I came across this problem in Probability and Measure Theory by Robert Ash and Catherine Doléans-Dade. I think my attempt at the proof lacks rigour. How can I improve it?
Problem: Let $\Omega$ be a countably infinite set, and let $\mathscr{F}$ be the field consisting of all finite subsets of $\Omega$ and their complements. If $A$ is finite, set $\mu(A) = 0$ and if $A^c$ is finite then set $\mu(A) = 1$.
Show that $\Omega$ is the limit of an increasing sequence of sets $A_n \in \mathscr{F}$ with $\mu(A_n) = 0 \space \forall \space n$, but $\mu(\Omega) = 1$.
My attempt: Any countably infinite set can be broken down into a sequence of subsets by the following construction. Start with $\Omega$ and exclude some elements from it to form the non-empty sets $A$ and $A^c$. This can always be done as $\Omega$ is infinite. Discard $A^c$ and breakdown $A$ recursively into smaller sets by the same construction. You are then left with sets $A_1 \subset A_2 \subset \dots \subset A_n \subset \Omega$. In the limit $n \rightarrow \infty$ we have obtained a limiting sequence.

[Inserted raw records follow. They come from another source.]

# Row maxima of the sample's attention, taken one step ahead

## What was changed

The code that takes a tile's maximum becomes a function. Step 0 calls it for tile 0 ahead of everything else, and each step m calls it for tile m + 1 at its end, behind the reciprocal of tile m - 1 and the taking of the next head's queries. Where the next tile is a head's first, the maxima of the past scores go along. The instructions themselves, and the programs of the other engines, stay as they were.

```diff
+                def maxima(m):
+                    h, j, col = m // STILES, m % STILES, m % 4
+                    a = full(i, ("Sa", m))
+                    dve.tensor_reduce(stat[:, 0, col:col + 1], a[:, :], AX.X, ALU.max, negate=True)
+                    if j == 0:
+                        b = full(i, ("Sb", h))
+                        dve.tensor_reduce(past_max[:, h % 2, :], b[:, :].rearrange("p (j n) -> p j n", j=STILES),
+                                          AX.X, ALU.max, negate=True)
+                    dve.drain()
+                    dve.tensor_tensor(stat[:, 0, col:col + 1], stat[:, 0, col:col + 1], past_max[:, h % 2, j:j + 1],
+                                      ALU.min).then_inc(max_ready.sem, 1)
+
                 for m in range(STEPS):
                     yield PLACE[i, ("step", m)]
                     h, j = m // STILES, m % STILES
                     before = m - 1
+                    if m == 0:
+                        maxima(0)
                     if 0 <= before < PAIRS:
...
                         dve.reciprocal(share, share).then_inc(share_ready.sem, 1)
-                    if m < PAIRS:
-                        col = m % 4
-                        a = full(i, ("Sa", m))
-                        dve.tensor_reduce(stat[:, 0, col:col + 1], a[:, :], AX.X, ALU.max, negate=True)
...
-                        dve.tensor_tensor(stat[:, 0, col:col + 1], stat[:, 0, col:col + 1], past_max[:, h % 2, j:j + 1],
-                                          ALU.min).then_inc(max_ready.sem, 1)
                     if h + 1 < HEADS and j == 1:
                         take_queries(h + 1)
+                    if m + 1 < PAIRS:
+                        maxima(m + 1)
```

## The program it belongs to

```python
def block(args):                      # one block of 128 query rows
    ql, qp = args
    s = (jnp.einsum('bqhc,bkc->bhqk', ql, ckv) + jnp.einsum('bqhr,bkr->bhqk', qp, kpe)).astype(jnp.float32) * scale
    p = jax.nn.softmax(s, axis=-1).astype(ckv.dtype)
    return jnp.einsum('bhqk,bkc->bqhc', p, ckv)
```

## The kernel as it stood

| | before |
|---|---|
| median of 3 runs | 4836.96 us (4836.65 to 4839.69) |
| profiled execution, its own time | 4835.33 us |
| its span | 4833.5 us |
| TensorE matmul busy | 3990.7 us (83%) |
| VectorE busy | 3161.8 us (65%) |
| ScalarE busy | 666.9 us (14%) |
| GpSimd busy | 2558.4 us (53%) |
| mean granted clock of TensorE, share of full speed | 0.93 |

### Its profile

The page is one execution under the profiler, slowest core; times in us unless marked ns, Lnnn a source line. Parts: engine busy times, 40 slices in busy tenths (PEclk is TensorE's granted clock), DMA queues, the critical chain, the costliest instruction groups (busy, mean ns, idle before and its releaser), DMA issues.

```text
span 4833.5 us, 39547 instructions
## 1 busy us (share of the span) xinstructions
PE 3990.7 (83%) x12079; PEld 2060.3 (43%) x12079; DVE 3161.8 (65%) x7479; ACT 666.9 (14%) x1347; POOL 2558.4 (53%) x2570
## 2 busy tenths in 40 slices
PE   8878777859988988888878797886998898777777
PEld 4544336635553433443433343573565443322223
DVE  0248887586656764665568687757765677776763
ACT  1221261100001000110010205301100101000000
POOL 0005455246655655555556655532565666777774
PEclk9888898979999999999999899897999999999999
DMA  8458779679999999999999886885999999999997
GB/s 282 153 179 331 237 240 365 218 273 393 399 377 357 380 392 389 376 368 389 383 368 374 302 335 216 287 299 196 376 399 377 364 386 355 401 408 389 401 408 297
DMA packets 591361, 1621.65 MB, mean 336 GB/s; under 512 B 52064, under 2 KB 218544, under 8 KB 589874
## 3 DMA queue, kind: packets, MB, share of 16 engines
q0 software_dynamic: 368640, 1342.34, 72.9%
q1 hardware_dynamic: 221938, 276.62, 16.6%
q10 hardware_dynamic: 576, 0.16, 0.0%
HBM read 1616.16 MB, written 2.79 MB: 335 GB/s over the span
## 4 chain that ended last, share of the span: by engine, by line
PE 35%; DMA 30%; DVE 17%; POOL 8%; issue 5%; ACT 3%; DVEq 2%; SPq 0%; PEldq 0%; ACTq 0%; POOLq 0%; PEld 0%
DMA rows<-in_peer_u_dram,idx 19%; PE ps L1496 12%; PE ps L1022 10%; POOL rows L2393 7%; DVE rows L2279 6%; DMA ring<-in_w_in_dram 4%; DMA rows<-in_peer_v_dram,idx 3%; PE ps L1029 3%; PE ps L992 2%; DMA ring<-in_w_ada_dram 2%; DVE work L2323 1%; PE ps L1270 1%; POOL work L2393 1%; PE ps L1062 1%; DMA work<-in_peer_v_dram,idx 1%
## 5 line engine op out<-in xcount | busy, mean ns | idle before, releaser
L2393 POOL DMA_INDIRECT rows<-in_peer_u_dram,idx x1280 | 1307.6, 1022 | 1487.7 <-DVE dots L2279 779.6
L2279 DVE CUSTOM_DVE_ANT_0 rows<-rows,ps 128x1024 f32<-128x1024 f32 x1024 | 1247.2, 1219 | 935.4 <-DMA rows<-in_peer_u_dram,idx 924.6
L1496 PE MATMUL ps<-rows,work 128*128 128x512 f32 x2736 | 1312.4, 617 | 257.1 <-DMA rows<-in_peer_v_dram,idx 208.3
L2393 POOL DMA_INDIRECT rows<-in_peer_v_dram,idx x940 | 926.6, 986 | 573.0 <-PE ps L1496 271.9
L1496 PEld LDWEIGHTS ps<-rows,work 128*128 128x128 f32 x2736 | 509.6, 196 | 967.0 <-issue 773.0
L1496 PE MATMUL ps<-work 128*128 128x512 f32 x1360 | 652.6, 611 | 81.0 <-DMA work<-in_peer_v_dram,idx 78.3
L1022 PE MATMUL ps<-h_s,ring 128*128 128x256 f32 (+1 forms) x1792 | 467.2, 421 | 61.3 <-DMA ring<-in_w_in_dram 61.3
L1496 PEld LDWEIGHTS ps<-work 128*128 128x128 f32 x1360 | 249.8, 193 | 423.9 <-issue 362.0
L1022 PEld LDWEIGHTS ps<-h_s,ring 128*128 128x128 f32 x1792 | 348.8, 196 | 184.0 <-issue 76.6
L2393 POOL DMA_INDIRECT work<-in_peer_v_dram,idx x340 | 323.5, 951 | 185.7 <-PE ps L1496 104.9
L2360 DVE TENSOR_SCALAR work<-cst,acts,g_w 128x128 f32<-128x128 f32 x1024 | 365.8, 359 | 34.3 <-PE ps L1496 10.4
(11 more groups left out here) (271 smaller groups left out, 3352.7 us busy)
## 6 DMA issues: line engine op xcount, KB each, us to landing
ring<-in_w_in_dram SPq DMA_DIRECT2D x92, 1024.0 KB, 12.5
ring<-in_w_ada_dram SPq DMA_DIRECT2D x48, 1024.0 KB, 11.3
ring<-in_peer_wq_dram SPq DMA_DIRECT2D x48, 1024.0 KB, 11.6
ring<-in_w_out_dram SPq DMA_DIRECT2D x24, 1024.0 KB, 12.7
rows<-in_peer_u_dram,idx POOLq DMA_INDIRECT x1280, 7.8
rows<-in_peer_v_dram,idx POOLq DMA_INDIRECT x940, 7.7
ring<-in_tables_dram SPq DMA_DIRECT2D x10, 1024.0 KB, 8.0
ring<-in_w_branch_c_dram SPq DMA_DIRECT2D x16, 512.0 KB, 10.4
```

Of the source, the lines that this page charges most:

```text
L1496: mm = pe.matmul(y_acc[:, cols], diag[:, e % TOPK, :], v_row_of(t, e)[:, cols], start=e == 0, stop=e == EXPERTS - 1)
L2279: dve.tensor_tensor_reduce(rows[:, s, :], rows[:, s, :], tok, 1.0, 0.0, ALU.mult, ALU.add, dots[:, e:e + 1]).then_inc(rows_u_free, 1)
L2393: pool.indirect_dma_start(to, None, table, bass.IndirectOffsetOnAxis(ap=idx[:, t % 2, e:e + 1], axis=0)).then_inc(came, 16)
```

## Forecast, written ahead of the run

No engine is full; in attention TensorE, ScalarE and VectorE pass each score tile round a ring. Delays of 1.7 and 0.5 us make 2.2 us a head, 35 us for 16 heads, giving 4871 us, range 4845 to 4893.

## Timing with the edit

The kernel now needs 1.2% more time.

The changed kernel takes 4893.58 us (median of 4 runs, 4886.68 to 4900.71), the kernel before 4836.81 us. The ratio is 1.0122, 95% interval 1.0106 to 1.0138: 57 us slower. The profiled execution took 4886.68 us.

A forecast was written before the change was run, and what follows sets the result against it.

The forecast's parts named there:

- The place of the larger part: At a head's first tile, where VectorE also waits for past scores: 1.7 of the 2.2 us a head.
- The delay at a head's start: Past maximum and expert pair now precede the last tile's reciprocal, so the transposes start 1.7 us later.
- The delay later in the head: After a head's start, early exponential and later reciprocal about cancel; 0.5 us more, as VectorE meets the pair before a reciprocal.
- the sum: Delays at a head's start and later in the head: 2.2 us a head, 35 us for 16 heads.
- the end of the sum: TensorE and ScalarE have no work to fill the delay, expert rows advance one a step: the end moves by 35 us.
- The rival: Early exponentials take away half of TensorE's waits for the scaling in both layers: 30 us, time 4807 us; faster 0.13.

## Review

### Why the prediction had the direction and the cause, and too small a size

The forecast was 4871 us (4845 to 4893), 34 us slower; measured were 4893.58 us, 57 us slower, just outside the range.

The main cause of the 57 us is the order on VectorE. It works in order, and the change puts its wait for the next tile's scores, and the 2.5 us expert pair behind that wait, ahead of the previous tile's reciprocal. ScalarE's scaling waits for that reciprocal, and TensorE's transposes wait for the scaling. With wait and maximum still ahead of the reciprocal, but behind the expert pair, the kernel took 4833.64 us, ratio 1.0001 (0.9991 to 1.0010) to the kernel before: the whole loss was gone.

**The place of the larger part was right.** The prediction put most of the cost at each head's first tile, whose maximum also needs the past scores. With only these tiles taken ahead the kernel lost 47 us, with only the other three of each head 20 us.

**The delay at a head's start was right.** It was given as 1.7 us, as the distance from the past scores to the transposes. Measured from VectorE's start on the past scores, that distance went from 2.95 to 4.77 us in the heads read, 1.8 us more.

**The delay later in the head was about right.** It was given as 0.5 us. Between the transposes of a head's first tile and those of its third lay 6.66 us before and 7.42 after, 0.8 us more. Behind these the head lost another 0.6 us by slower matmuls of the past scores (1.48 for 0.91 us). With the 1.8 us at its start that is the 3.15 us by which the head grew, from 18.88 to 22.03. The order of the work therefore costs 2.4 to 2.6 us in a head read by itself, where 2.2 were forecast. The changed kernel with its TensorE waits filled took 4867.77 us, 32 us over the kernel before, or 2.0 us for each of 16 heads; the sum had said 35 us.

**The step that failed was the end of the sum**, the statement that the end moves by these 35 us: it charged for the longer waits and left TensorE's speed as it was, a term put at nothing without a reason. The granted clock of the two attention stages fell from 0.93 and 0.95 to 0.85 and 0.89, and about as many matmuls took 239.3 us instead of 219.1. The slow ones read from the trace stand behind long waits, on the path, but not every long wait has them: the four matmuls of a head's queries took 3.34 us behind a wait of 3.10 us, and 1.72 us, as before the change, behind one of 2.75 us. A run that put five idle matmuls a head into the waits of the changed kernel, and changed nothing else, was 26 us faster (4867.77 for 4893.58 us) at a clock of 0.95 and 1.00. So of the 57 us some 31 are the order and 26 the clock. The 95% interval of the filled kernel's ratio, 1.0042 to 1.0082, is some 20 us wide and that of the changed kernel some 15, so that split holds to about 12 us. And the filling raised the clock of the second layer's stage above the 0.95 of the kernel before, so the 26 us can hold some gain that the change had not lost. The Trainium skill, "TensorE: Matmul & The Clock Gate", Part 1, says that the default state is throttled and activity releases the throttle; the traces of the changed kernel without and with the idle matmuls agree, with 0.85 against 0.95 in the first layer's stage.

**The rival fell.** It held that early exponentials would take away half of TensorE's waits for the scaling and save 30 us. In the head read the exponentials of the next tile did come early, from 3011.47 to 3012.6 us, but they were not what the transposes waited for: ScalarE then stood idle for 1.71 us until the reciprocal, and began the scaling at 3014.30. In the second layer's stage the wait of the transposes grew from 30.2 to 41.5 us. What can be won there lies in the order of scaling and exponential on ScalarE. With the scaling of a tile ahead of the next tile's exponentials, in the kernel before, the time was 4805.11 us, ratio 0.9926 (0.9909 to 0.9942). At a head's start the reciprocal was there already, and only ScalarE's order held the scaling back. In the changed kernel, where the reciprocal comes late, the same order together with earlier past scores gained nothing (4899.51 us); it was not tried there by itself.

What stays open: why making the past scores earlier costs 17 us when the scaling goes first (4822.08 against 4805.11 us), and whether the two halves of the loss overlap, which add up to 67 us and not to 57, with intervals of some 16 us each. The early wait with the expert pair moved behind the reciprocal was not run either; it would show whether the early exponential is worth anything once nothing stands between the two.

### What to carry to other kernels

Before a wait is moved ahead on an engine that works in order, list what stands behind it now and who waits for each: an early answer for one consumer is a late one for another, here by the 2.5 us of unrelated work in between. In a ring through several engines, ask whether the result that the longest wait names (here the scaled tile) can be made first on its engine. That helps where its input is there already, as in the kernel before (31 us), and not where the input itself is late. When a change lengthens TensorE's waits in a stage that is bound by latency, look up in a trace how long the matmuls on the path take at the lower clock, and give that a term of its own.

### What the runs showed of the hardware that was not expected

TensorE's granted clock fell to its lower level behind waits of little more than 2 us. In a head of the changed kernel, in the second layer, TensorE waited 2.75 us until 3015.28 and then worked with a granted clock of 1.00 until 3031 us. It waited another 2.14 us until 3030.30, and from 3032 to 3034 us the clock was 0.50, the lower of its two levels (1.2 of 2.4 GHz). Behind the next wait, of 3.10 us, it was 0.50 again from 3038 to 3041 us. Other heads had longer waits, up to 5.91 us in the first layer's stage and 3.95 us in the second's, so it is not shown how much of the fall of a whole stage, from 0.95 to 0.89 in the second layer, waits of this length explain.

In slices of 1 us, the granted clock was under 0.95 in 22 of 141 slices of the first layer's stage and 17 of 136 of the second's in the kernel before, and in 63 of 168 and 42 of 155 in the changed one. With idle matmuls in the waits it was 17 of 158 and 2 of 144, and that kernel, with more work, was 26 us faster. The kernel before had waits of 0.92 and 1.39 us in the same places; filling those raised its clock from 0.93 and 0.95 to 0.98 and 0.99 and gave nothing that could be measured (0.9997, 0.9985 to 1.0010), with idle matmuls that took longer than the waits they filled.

Question: To me this argument feels a bit circular and can be strengthened if I can formally express an infinitesimal portion of $\Omega$. How can I do that?
Regardless, once I have proved the construction the actual problem that $\mu(A_n) = 0 \space \forall \space n$, but $\mu(\Omega) = 1$ shall follow by the definition of $\mu$. Is that argument also correct?
One issue with the way your proof reads (which could very well be my misunderstanding, but this still suggests an area of improvement) is that you seem to start your construction with the "last" element of an infinite sequence. You've actually constructed a sequence of sets that shrink into the empty set, which isn't quite what the problem needs you to do. This is why it's not really clear what $A_1$ is since it seems to be the element at the end of your construction.
I believe your approach is salvageable, but let me offer another, perhaps more standard one.
Let $\{\omega_1,\omega_2,\ldots\}$ be an enumeration of $\Omega$. This is possible because $\Omega$ is countable. Now set $A_1 = \{ \omega_1 \}$, and $A_n = A_{n-1} \cup \{ \omega_n \}$ for $n > 1$. You should be able to see that $\{ A_n \}$ satisfies our requirements.